Investing in healthy living pays dividends. Health taxes on tobacco, alcohol and sugary drinks, for example, simultaneously reduce disease, generate domestic revenue and lower future healthcare costs. Cleaner air policies reduce emissions and cardiovascular disease. Strong primary healthcare keeps people in the workforce longer while reducing pressure on hospitals. Investing in preparedness protects lives while safeguarding economic continuity in the face of a health emergency.

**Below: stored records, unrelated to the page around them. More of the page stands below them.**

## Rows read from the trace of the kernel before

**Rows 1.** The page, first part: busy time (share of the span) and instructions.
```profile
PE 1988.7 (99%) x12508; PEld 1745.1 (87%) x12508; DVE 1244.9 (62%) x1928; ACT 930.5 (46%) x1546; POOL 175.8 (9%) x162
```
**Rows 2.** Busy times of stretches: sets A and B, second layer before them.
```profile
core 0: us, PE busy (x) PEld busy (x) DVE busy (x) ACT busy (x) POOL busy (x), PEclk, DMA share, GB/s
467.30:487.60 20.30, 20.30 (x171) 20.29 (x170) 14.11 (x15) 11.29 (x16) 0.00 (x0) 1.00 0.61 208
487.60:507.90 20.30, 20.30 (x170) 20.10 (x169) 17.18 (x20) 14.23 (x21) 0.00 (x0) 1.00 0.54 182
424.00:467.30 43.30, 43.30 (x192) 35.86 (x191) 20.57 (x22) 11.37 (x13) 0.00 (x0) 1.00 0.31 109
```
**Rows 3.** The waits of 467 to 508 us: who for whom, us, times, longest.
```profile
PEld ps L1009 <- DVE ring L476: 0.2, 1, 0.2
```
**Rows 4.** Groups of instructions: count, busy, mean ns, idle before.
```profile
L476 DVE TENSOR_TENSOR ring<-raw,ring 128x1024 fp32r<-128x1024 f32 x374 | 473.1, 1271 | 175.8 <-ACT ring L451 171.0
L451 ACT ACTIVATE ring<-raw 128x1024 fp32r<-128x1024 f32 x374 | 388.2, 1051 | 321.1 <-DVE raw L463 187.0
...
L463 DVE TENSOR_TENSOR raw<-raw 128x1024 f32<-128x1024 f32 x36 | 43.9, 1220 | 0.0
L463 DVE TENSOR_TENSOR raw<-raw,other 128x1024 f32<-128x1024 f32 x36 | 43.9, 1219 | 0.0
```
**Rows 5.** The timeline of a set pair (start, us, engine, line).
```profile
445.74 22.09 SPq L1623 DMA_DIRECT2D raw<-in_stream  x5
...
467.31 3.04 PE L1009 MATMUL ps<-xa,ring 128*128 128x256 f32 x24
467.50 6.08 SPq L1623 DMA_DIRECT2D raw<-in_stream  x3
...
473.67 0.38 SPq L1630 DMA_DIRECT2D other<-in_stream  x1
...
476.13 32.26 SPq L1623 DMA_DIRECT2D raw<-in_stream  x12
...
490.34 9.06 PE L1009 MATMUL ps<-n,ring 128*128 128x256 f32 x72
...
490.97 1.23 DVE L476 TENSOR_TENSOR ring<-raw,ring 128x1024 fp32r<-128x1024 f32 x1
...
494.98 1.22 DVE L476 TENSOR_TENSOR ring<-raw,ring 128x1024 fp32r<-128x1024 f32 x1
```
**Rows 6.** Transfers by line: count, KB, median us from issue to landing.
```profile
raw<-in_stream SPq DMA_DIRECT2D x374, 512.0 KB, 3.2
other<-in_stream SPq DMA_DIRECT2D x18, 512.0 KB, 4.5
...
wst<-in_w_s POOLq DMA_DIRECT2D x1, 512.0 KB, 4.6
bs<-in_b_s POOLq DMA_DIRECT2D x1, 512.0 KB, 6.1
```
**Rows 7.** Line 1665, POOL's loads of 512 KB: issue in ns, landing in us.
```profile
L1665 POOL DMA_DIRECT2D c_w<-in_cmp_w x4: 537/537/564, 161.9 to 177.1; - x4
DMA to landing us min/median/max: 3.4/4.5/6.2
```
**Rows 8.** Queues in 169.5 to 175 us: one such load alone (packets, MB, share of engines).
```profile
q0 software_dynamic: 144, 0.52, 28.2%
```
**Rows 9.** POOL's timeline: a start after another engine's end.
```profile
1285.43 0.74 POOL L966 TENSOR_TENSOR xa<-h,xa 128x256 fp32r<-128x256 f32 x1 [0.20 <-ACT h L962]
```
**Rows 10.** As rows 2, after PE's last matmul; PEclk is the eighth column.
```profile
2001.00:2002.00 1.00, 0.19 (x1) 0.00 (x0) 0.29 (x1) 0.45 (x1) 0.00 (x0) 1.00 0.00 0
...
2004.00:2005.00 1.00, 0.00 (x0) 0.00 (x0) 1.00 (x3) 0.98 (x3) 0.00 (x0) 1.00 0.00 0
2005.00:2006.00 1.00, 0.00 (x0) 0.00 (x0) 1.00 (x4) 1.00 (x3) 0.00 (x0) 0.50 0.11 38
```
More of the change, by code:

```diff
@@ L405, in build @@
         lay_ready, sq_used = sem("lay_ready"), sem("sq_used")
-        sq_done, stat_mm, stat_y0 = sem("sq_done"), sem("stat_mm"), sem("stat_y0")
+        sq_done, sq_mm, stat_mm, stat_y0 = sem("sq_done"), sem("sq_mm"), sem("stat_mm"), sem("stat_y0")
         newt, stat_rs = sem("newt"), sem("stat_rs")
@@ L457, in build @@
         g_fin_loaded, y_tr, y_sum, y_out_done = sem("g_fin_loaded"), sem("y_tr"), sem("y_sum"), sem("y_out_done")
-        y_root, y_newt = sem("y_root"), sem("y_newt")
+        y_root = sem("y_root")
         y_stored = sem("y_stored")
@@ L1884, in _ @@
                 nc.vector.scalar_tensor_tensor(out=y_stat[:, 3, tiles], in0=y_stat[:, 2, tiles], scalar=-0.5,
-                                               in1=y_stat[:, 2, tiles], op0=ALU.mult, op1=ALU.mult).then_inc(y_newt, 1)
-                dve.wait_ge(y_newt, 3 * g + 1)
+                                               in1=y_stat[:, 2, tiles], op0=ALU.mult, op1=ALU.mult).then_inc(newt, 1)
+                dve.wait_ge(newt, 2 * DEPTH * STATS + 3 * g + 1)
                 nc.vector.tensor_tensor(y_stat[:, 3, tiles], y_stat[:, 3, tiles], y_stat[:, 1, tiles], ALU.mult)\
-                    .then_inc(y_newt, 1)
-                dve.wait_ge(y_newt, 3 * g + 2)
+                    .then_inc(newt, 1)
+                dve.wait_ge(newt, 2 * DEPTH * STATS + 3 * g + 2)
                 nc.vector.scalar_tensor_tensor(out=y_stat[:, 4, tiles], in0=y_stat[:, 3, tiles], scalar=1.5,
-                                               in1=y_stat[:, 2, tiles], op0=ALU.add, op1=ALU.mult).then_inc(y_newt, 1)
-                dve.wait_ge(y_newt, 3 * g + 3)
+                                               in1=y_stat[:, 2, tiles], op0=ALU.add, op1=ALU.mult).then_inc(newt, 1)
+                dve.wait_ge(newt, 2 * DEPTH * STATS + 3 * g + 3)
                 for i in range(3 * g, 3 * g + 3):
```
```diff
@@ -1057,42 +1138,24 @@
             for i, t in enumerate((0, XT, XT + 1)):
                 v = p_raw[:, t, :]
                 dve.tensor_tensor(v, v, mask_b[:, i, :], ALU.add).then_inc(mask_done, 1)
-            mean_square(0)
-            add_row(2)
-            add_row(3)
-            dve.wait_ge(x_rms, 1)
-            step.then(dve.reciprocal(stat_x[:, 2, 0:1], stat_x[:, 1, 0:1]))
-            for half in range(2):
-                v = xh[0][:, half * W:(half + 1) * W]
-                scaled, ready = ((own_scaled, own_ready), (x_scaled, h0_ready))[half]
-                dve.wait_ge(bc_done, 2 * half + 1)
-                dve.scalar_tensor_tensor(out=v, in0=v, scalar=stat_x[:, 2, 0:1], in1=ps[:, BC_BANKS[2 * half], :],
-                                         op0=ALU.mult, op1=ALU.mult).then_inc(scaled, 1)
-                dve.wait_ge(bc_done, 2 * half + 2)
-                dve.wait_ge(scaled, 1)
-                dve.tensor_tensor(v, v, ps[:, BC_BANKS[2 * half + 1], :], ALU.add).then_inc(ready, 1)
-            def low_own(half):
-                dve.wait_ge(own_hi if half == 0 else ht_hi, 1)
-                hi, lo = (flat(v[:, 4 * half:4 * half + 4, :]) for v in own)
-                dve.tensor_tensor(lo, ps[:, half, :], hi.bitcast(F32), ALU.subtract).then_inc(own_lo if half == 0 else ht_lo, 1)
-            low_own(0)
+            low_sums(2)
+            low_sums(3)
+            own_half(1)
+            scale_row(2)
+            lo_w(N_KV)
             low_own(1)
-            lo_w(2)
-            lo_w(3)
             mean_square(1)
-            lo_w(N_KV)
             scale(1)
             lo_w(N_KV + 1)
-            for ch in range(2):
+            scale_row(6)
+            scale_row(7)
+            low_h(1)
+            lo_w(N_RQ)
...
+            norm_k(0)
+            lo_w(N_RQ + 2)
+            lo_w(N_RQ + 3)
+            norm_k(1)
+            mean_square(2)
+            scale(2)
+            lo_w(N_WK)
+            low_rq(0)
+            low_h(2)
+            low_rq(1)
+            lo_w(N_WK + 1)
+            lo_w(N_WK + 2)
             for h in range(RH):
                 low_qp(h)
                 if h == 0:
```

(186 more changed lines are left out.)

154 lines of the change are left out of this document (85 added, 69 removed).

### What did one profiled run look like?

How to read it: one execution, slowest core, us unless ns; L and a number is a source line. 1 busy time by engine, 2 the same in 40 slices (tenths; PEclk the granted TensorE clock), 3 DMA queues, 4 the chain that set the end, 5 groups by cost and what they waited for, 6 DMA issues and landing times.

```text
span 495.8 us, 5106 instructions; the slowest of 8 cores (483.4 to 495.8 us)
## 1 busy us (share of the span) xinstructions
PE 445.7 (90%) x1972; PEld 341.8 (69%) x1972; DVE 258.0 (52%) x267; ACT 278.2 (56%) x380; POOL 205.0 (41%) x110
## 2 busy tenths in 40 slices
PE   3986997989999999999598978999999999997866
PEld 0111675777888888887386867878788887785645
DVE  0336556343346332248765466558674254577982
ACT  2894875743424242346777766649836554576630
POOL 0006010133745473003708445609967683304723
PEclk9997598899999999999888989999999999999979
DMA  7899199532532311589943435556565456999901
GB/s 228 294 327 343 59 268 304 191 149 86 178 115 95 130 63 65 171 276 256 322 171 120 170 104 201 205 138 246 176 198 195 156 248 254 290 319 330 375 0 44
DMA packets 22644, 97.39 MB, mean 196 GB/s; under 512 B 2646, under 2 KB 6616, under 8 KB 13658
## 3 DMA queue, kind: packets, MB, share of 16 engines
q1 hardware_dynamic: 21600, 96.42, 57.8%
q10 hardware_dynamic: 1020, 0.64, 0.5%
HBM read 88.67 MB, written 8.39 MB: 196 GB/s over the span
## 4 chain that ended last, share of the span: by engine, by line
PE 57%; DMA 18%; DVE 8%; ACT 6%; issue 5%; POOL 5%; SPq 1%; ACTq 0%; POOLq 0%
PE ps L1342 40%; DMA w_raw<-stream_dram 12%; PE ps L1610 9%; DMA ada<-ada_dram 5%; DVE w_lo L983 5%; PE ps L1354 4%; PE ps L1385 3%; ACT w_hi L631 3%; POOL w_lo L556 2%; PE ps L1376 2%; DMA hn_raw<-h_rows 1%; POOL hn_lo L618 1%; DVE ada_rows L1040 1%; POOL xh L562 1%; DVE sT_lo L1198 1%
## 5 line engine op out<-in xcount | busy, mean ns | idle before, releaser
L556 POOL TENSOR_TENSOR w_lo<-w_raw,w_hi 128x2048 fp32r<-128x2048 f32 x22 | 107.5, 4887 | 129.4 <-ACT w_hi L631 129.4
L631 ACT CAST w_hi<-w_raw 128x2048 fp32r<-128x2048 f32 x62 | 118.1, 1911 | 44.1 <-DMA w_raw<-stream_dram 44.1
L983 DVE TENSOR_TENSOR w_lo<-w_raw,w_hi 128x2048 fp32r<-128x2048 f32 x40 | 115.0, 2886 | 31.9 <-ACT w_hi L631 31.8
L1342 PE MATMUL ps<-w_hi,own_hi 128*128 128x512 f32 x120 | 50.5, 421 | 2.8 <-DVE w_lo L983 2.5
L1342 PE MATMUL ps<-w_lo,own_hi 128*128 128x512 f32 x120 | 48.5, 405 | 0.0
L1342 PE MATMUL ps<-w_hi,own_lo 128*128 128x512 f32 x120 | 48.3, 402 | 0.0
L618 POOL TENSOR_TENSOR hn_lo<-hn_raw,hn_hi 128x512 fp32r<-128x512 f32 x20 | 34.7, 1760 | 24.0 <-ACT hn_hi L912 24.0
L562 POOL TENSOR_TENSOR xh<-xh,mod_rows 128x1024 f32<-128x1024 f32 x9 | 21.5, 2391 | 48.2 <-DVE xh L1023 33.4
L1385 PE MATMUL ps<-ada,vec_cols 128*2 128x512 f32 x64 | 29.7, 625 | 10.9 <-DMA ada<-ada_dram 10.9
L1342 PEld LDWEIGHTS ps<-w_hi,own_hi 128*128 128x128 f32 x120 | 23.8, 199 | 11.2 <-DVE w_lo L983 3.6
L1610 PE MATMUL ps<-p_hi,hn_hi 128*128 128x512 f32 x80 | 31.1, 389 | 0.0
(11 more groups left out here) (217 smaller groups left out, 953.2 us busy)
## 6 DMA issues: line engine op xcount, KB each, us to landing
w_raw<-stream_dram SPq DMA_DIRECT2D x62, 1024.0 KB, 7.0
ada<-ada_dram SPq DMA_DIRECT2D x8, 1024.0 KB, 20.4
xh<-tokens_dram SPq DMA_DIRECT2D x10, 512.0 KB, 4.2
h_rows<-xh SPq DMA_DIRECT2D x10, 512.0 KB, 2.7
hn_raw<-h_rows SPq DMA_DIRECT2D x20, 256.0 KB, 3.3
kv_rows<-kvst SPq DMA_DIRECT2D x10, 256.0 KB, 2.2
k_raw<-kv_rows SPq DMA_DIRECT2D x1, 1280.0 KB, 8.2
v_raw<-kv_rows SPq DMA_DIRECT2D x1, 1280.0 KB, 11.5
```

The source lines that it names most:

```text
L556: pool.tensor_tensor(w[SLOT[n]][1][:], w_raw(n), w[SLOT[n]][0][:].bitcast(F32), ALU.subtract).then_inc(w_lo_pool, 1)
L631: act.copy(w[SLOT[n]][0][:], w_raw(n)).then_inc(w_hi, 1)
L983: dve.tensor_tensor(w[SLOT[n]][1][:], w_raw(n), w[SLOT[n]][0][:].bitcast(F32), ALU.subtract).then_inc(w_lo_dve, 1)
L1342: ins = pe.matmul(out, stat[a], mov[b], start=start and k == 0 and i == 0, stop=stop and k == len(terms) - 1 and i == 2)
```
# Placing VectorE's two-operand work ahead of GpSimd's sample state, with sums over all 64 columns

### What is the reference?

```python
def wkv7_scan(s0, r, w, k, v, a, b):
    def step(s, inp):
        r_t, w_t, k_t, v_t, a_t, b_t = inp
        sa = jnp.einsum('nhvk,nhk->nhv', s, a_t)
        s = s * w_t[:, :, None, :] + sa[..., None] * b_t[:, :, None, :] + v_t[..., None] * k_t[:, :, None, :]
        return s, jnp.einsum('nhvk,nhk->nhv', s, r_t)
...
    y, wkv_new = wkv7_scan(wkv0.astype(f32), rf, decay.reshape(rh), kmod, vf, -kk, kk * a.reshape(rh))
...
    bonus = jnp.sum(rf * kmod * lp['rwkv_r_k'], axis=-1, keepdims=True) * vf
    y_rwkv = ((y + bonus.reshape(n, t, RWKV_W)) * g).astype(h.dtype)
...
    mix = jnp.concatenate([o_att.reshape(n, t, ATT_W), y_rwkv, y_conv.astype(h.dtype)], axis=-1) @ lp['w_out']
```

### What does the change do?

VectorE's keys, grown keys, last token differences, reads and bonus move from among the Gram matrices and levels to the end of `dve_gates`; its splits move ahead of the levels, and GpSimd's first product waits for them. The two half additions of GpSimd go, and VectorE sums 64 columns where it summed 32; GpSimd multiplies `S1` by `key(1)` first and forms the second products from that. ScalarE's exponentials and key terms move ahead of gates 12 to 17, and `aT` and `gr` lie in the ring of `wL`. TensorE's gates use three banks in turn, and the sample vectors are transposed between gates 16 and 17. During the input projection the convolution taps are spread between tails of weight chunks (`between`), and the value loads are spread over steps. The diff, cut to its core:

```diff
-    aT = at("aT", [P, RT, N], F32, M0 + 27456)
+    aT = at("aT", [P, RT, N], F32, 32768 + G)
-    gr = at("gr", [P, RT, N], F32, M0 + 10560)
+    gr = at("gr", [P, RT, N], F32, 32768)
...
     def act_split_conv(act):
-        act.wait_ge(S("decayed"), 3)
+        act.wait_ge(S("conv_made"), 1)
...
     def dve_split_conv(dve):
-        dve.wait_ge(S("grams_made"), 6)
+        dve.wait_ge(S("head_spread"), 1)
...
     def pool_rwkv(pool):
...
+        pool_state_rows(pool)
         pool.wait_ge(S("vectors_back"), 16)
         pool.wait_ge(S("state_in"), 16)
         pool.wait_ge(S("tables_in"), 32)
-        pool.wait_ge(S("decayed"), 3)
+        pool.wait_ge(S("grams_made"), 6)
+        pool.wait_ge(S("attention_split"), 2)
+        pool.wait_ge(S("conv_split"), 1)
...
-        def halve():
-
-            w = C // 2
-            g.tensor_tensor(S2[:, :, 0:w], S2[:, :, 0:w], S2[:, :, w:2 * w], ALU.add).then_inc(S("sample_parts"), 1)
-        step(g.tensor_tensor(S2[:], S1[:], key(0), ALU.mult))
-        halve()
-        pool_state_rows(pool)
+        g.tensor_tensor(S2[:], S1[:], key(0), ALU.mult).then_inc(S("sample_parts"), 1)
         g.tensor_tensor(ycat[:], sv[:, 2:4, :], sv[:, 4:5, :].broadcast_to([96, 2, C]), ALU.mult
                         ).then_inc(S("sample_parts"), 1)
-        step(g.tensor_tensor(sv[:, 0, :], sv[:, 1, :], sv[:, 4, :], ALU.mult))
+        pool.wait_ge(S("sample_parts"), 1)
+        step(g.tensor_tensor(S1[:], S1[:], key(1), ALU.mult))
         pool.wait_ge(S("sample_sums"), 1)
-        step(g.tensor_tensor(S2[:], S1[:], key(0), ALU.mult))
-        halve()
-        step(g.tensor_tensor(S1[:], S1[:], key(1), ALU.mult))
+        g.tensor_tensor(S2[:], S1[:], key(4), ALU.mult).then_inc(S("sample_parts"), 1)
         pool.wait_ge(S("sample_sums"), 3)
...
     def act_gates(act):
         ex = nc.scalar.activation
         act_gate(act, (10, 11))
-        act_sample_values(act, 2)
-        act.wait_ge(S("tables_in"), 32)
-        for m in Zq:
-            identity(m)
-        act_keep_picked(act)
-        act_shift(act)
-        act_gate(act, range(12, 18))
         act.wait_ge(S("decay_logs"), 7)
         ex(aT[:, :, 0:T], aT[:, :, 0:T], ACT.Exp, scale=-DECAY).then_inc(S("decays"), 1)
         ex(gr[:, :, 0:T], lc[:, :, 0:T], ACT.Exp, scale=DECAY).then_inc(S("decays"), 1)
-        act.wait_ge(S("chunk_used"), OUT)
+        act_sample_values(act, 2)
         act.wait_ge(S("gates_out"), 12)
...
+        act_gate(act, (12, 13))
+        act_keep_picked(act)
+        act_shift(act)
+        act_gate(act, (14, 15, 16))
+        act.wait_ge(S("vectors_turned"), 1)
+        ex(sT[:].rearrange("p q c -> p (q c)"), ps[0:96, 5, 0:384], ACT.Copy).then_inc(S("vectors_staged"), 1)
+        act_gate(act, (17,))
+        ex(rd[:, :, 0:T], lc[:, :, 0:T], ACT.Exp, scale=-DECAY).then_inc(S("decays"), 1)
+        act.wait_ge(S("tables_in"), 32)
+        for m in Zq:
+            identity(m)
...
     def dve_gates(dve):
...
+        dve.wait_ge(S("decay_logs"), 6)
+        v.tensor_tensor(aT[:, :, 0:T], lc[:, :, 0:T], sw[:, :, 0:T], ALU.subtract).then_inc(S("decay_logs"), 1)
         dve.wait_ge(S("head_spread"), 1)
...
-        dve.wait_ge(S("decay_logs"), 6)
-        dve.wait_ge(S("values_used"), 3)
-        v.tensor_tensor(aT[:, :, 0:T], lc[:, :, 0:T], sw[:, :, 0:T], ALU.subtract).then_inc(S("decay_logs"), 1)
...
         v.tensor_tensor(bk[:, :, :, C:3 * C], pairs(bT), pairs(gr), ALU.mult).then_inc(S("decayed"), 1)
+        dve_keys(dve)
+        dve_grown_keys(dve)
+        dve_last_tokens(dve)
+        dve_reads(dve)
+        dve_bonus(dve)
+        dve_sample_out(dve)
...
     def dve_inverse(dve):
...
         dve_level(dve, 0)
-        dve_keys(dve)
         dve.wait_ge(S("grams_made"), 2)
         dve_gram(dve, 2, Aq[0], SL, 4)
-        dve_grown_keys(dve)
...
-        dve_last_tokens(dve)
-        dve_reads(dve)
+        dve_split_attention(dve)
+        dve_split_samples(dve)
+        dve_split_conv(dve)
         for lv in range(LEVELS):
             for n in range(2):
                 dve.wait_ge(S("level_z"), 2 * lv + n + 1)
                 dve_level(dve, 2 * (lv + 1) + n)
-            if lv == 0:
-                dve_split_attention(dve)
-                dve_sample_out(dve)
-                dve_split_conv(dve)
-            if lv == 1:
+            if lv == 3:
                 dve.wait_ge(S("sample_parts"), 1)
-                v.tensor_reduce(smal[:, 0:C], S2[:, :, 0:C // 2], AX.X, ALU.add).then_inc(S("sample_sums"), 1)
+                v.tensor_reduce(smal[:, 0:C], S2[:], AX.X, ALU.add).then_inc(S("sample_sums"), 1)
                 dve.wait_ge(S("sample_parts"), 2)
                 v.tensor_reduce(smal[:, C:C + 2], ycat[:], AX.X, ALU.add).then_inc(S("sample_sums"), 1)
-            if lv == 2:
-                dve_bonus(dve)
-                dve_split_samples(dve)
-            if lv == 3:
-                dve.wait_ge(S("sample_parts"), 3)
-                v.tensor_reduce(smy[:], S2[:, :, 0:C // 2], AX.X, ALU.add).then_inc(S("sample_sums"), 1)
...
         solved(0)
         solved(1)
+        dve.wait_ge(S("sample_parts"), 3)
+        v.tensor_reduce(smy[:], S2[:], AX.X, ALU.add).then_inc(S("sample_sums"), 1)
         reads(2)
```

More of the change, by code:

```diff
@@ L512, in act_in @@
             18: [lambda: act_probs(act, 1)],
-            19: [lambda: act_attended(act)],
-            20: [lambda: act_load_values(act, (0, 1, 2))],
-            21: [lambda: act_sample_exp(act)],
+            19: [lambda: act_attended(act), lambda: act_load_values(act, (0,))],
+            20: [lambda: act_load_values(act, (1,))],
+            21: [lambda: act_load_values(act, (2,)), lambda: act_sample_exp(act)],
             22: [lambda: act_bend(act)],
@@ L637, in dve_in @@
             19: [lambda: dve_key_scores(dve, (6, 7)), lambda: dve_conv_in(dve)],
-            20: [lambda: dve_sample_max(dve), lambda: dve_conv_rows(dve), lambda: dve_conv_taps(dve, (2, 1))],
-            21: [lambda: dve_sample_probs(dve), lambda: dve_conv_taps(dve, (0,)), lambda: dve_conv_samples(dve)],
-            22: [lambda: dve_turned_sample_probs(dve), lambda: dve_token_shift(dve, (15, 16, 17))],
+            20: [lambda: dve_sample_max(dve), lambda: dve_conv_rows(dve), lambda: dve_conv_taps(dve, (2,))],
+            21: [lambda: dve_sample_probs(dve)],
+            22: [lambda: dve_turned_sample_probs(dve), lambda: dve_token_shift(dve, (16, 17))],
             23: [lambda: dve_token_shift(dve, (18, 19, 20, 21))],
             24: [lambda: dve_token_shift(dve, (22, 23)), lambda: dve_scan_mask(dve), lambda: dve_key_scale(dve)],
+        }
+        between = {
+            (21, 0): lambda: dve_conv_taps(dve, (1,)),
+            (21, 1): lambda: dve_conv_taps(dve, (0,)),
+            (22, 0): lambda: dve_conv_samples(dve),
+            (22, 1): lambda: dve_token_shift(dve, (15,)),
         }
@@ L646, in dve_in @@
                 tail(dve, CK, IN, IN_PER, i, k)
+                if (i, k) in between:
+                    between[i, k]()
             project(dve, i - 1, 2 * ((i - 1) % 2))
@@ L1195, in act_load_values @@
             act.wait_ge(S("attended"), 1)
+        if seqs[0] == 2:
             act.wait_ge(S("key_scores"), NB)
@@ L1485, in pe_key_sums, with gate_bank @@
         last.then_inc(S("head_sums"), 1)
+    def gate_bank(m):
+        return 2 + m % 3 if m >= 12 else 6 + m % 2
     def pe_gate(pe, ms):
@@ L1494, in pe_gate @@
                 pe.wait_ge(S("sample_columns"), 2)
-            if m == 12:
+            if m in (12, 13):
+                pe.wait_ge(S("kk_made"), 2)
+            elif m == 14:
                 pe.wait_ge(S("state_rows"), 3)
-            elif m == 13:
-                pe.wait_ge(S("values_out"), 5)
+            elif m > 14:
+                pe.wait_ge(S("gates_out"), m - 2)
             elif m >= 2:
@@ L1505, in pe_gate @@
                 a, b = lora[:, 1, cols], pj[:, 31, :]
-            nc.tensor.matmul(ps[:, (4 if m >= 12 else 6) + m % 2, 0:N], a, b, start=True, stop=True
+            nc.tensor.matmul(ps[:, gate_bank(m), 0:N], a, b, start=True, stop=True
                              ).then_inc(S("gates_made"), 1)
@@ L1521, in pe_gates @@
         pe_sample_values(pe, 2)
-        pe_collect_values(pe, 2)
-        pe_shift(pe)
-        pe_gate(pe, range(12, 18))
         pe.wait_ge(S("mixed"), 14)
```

Scarcity demands clarity. EPW2 is intentionally focused on interventions that are high-impact, evidence-based and economically rational. It prioritizes what protects people and systems first — because without healthy people, no strategy endures.

The adoption of EPW2 by all 53 member states sends a powerful signal: Europe understands that health is not a passive beneficiary of prosperity, but an active driver of it; that unity around health can be a bridge to cooperation and peace. The task now is implementation — aligning health with defence planning, demographic strategy and economic reform, and measuring success not only in lives saved, but in resilience built.

In an age of uncertainty, Europe’s greatest strategic asset is not found in any single policy domain. It lies in the health of its people. Protect that — and every other priority becomes more achievable.